>>>

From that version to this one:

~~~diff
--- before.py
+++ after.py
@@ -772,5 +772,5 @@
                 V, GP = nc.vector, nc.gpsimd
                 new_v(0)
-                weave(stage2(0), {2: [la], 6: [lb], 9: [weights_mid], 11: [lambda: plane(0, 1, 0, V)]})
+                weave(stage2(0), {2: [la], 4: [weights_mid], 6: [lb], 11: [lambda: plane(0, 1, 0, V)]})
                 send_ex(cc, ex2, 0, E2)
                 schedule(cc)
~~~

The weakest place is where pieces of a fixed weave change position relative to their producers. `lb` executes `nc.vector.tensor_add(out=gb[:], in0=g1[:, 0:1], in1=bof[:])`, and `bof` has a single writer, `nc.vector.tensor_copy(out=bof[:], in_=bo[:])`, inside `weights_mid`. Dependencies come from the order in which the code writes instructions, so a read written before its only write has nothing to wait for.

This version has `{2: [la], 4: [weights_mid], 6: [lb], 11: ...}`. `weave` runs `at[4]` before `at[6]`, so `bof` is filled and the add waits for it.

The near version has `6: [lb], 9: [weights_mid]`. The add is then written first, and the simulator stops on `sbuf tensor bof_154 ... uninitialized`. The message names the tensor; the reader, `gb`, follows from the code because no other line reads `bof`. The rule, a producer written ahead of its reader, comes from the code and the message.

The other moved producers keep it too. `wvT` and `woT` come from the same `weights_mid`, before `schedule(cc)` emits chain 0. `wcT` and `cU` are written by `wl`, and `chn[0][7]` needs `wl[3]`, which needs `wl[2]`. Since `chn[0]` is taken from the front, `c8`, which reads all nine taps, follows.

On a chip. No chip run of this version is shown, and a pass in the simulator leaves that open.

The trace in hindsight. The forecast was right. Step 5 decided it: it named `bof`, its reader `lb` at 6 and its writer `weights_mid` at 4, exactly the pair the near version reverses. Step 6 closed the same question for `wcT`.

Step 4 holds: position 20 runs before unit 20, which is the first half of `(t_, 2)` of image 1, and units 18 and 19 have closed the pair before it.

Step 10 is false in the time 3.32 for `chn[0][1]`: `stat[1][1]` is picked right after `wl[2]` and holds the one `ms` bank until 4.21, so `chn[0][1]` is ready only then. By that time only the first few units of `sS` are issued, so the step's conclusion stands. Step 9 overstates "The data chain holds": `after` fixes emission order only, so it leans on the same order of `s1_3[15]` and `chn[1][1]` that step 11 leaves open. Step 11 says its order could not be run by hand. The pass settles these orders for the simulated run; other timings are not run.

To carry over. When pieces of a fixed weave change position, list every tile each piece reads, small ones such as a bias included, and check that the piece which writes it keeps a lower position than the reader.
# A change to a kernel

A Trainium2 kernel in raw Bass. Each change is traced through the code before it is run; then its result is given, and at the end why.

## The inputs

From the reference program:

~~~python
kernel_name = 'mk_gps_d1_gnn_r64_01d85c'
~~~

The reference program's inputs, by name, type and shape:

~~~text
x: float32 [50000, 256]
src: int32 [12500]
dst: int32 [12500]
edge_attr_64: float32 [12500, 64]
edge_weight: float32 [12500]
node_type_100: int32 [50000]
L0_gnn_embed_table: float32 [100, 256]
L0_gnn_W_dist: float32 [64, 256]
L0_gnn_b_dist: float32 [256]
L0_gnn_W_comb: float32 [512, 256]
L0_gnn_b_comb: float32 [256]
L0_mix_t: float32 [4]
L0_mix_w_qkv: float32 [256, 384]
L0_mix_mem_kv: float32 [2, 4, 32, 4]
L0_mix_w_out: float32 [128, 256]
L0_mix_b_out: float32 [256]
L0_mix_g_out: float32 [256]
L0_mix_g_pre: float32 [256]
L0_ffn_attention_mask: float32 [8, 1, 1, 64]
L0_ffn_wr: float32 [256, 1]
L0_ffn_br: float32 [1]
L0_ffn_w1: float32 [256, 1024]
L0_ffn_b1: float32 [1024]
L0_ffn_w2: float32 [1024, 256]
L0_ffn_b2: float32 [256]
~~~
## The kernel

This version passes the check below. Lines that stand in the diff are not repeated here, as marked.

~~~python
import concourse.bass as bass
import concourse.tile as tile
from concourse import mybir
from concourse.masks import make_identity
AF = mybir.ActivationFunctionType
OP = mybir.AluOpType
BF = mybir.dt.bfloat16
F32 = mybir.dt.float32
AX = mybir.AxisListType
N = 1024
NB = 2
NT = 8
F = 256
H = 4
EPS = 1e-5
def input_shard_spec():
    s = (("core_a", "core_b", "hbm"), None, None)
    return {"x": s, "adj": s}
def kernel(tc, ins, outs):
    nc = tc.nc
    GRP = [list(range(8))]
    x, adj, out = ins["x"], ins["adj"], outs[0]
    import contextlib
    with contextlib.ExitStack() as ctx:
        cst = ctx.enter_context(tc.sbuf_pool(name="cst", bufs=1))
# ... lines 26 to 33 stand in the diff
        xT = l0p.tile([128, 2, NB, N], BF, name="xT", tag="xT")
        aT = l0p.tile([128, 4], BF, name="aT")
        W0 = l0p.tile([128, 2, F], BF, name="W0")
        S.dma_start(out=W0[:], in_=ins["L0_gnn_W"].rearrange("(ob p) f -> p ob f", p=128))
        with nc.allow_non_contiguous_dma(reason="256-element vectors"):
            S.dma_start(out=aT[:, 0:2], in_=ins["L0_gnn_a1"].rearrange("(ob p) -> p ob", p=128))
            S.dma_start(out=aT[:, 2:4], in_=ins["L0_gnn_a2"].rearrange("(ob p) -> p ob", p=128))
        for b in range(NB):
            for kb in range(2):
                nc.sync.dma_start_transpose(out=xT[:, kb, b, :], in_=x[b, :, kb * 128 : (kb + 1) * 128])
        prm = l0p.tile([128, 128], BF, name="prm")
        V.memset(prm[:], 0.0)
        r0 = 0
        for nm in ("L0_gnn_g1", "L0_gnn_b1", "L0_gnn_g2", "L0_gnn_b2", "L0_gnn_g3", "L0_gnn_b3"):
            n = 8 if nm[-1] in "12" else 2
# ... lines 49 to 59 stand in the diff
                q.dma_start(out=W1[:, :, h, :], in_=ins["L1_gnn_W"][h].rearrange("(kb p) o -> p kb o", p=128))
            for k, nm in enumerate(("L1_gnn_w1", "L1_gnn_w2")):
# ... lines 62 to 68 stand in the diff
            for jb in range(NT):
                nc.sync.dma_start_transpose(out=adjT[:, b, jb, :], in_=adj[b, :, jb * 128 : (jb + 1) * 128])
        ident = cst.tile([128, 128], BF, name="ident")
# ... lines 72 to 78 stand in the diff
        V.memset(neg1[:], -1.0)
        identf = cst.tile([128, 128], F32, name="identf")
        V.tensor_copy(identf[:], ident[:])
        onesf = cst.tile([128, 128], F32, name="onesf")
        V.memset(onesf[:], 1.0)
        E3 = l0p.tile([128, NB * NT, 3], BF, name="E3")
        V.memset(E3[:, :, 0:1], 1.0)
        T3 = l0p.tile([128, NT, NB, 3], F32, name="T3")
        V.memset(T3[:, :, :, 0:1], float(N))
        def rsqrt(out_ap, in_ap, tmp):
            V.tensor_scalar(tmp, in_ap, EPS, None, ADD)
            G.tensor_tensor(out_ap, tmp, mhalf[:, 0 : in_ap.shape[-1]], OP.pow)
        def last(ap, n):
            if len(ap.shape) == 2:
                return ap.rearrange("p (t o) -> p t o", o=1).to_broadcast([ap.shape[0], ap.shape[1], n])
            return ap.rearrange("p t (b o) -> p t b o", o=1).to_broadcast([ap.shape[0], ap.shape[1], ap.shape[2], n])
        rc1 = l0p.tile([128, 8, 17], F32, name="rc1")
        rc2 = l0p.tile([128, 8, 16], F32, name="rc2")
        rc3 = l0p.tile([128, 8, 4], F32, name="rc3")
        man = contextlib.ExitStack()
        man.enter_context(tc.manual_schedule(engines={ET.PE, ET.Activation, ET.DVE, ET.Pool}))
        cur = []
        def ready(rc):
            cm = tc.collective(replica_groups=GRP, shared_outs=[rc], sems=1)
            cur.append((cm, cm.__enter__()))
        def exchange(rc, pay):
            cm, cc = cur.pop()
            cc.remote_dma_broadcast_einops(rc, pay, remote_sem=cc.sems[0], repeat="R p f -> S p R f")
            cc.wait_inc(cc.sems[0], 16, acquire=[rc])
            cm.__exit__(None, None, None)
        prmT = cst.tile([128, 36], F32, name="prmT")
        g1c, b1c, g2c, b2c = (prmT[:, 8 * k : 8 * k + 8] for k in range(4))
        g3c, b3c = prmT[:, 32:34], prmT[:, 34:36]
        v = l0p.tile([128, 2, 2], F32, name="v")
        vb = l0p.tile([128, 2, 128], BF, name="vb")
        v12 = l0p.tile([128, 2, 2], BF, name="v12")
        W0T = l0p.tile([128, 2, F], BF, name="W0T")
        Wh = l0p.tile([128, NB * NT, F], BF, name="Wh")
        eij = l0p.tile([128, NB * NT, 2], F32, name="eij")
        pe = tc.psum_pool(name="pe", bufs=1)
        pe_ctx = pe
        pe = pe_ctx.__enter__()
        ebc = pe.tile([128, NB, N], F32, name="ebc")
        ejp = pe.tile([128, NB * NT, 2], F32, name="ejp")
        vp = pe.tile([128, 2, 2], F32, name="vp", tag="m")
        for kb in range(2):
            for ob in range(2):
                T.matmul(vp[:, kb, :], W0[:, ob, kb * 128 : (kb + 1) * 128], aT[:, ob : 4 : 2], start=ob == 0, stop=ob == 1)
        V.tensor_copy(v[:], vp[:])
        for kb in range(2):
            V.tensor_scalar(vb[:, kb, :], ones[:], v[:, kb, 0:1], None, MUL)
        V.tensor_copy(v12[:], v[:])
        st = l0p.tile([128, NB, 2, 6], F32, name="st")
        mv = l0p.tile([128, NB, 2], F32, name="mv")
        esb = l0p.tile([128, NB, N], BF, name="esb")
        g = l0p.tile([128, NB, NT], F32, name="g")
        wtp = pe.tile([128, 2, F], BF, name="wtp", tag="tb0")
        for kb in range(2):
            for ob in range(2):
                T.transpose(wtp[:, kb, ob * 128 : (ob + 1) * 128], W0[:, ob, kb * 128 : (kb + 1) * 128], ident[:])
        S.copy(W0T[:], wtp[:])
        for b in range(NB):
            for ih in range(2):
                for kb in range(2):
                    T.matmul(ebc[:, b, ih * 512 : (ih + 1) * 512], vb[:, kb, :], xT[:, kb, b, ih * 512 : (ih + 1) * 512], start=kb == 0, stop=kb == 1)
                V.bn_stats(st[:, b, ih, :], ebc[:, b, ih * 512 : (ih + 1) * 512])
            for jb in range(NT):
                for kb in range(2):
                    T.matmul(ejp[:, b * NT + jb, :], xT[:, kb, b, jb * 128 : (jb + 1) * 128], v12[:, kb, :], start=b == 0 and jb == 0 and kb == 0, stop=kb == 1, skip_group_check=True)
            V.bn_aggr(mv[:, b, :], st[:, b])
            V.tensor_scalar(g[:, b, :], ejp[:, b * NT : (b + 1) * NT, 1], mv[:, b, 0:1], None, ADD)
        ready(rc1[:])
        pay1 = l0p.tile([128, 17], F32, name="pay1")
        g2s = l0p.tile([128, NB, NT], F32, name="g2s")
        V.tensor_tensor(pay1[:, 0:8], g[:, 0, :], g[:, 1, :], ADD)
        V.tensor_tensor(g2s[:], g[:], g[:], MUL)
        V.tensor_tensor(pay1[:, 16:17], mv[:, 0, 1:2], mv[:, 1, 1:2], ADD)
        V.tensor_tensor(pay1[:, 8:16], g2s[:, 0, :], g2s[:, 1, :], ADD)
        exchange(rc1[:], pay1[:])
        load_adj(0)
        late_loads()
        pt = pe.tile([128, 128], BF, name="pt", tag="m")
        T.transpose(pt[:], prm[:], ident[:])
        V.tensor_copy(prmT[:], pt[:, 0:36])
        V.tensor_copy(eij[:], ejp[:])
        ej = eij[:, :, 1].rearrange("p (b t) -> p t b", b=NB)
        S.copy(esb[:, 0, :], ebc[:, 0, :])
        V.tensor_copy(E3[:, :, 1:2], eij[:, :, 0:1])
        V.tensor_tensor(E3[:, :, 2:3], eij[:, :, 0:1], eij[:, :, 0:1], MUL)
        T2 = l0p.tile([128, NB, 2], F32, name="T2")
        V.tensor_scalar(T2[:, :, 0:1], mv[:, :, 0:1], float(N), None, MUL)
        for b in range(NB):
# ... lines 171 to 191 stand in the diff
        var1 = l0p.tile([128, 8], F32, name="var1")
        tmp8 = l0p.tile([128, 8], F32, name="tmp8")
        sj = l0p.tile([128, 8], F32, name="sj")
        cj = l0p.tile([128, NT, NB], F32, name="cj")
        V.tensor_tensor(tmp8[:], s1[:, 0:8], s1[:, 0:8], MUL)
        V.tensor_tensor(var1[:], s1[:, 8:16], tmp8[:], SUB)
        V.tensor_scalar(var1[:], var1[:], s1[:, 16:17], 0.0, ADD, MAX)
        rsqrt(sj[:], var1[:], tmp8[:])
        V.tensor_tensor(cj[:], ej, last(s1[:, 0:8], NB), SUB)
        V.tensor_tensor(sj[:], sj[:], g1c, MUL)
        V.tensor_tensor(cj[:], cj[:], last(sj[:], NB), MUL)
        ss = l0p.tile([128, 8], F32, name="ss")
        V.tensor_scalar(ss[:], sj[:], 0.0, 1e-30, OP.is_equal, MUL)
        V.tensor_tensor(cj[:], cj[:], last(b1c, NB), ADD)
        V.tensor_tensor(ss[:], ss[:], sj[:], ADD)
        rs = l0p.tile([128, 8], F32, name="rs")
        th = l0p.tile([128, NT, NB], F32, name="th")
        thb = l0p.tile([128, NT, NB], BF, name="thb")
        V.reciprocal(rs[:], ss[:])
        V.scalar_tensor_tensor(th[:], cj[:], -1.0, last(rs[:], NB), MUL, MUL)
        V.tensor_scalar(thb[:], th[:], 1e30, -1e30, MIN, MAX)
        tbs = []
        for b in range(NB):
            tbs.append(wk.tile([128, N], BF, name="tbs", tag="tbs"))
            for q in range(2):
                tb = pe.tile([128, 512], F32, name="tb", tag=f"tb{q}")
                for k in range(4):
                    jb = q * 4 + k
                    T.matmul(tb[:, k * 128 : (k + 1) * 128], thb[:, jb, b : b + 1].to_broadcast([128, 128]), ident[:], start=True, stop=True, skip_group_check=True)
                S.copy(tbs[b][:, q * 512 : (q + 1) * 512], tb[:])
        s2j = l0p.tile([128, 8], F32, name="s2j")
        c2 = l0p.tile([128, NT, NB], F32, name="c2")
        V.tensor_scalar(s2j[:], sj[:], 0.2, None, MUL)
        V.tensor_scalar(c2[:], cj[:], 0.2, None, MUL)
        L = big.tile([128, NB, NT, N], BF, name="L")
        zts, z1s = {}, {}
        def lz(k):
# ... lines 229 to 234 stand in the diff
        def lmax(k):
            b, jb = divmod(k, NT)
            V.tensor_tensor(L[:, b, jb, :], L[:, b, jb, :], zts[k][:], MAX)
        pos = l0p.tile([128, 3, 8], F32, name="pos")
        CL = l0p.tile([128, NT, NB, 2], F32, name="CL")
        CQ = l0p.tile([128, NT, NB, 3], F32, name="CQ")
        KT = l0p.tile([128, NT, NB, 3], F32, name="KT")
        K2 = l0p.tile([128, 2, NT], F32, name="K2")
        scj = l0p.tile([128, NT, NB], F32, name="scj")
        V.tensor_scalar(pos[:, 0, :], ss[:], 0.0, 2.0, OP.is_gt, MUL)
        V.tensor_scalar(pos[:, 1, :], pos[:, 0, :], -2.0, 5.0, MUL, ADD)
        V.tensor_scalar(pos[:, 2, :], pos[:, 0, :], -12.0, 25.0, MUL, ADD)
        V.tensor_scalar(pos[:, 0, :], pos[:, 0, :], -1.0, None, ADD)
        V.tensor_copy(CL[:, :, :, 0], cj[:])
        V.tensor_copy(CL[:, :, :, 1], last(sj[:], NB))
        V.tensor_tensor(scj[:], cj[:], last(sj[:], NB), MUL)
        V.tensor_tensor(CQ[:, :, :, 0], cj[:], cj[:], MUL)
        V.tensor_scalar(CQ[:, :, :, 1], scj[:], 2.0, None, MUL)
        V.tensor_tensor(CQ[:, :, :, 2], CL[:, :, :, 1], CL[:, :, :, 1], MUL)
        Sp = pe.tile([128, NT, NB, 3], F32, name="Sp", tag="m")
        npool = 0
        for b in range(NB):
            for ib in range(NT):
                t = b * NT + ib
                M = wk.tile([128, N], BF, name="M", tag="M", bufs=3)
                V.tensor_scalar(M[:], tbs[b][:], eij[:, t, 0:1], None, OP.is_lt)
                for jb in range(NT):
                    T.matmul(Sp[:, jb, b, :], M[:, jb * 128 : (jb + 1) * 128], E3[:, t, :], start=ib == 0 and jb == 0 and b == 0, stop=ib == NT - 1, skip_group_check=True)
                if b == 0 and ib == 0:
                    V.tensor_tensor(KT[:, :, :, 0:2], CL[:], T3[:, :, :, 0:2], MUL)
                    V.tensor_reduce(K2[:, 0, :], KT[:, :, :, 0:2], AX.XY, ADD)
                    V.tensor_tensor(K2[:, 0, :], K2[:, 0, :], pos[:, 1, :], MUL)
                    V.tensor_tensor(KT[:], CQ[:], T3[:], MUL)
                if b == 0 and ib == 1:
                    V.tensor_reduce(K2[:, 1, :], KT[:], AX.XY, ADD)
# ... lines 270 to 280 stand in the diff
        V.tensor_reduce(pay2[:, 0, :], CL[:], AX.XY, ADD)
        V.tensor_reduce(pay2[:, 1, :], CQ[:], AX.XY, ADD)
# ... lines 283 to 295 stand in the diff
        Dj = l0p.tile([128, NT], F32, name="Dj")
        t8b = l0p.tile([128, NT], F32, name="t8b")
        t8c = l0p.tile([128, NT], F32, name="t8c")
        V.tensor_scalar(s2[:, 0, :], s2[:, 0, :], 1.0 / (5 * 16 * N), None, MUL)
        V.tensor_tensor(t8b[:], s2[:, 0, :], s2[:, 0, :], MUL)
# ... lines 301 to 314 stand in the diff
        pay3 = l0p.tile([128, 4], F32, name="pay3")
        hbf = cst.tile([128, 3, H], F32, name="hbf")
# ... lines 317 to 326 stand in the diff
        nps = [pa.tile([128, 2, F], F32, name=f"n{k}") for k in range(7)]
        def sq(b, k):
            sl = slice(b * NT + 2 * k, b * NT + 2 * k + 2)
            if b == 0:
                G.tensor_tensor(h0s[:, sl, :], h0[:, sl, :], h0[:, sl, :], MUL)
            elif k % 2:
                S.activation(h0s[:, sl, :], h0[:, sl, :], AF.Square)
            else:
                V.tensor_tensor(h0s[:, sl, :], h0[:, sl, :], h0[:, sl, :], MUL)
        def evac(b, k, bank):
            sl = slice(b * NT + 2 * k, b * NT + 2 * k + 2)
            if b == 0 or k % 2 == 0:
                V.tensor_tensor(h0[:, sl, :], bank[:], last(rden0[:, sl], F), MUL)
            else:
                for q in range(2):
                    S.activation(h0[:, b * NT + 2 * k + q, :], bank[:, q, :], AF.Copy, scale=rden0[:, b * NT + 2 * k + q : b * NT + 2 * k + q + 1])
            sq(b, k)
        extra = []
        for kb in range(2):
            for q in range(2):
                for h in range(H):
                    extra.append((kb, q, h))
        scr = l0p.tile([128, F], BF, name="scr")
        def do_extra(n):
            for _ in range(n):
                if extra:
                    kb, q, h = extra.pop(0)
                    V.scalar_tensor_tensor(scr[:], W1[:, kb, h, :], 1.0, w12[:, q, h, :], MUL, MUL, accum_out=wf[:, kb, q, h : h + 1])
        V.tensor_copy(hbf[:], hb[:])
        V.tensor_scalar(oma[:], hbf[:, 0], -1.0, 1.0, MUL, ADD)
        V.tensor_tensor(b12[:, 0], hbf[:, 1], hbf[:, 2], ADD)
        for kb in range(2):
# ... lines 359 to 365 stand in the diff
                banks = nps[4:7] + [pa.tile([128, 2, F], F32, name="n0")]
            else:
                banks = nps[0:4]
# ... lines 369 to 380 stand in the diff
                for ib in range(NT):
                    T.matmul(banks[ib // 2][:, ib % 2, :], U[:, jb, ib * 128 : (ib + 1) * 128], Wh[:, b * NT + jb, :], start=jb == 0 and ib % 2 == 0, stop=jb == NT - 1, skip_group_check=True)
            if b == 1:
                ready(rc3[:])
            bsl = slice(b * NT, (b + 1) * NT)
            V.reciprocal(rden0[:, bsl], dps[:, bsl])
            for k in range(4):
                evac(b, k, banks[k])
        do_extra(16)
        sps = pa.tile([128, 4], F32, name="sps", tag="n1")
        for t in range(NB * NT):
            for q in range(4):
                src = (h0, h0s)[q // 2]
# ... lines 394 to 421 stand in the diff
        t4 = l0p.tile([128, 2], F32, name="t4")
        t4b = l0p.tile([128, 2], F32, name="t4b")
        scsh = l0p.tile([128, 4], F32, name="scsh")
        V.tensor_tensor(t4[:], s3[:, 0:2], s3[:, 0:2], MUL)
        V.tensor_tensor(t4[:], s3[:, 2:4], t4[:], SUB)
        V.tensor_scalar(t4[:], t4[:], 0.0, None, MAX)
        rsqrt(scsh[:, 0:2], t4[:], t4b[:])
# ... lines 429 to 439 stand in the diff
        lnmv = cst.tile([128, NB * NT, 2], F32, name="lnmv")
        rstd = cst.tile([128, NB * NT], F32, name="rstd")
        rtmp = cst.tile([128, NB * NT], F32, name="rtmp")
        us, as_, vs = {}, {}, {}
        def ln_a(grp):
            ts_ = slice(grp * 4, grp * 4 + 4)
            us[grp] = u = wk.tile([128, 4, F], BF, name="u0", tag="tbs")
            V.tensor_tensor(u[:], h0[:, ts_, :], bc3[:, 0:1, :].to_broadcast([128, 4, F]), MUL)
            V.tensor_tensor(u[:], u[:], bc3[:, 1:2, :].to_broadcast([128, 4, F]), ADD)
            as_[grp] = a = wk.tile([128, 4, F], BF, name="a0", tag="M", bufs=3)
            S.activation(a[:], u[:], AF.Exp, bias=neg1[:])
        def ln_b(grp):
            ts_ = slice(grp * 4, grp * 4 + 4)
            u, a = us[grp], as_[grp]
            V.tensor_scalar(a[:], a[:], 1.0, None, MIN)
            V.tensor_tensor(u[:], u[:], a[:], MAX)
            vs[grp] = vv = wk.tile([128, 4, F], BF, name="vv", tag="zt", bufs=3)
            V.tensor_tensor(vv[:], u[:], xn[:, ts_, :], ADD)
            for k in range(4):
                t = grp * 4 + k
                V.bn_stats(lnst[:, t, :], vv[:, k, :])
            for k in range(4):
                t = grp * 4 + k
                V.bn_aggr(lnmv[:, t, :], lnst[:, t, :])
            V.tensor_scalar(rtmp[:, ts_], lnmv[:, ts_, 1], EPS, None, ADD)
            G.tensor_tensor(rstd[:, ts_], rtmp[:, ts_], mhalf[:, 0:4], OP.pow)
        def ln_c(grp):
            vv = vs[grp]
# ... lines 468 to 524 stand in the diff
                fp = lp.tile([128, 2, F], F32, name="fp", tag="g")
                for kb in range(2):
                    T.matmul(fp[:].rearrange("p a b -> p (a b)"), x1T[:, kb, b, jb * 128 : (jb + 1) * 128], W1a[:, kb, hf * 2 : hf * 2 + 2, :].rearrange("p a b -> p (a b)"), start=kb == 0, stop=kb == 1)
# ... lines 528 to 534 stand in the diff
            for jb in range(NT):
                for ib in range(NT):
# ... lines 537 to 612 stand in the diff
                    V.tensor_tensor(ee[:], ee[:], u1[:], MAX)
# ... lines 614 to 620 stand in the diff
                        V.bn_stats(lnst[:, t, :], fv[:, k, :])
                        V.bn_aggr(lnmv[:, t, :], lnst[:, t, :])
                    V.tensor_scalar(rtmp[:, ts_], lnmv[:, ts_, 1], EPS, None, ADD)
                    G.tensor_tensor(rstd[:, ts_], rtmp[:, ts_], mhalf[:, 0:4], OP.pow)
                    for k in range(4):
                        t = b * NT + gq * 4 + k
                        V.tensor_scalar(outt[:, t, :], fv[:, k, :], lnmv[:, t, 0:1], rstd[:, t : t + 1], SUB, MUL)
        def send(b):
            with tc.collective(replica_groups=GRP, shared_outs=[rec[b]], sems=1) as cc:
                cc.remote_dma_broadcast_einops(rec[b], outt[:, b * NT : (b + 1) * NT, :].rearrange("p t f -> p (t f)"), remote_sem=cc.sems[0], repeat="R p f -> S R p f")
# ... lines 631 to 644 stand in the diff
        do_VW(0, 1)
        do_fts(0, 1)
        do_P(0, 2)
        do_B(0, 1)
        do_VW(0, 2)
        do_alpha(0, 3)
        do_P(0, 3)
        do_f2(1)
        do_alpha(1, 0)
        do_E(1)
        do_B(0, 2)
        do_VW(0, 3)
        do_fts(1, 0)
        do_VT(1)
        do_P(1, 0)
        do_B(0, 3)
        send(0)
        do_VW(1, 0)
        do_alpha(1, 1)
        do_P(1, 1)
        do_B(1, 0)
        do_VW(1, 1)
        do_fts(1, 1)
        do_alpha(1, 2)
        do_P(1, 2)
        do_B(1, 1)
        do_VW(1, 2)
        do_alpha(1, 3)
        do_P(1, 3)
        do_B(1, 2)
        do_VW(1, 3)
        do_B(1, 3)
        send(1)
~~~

<<<

● **EXERCISE**: From the data above, pick out each line containing "sync" and copy it.

● **RESPONSE FOR THIS EXERCISE**:
                nc.sync.dma_start_transpose(out=xT[:, kb, b, :], in_=x[b, :, kb * 128 : (kb + 1) * 128])
                nc.sync.dma_start_transpose(out=adjT[:, b, jb, :], in_=adj[b, :, jb * 128 : (jb + 1) * 128])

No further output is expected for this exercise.